SUPPLIED ENTRIES:

=== Begin Enclosure ===

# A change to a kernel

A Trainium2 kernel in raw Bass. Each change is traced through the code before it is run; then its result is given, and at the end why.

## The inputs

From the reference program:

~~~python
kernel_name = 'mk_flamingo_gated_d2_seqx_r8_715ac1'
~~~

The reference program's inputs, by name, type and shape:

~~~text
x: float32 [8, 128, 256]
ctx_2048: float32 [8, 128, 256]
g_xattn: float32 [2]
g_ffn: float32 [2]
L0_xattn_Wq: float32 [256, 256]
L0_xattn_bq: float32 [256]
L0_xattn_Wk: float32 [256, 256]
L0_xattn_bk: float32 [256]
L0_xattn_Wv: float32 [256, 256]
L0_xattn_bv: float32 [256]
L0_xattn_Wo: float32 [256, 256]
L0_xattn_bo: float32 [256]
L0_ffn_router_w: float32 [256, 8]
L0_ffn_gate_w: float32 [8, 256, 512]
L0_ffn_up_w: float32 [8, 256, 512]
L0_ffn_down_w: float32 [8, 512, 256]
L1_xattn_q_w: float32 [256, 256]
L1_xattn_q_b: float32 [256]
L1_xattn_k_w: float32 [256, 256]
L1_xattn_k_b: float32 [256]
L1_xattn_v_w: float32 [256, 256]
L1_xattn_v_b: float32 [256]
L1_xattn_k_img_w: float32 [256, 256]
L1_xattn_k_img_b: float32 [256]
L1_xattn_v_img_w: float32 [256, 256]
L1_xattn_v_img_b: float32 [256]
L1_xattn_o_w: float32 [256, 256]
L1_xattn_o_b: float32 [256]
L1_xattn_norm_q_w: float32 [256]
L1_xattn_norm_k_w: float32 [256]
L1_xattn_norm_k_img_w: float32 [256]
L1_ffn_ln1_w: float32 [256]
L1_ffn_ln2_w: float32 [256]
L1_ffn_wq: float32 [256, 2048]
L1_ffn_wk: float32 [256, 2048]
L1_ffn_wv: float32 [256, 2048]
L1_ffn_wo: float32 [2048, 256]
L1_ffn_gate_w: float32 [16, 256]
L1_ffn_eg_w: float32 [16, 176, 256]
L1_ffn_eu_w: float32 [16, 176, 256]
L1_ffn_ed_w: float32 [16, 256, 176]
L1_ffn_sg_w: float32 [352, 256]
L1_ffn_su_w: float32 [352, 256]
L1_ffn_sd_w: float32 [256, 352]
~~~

=== End Enclosure ===

INSTRUCTIONS TO FOLLOW: Nothing should appear in the output except the lines from the one with "L1_ffn_wo: float32 [2048, 256]" through the end of the records above, copied exactly.

TASK SOLUTION:
L1_ffn_wo: float32 [2048, 256]
L1_ffn_gate_w: float32 [16, 256]
L1_ffn_eg_w: float32 [16, 176, 256]
L1_ffn_eu_w: float32 [16, 176, 256]
L1_ffn_ed_w: float32 [16, 256, 176]
L1_ffn_sg_w: float32 [352, 256]
L1_ffn_su_w: float32 [352, 256]
L1_ffn_sd_w: float32 [256, 352]
~~~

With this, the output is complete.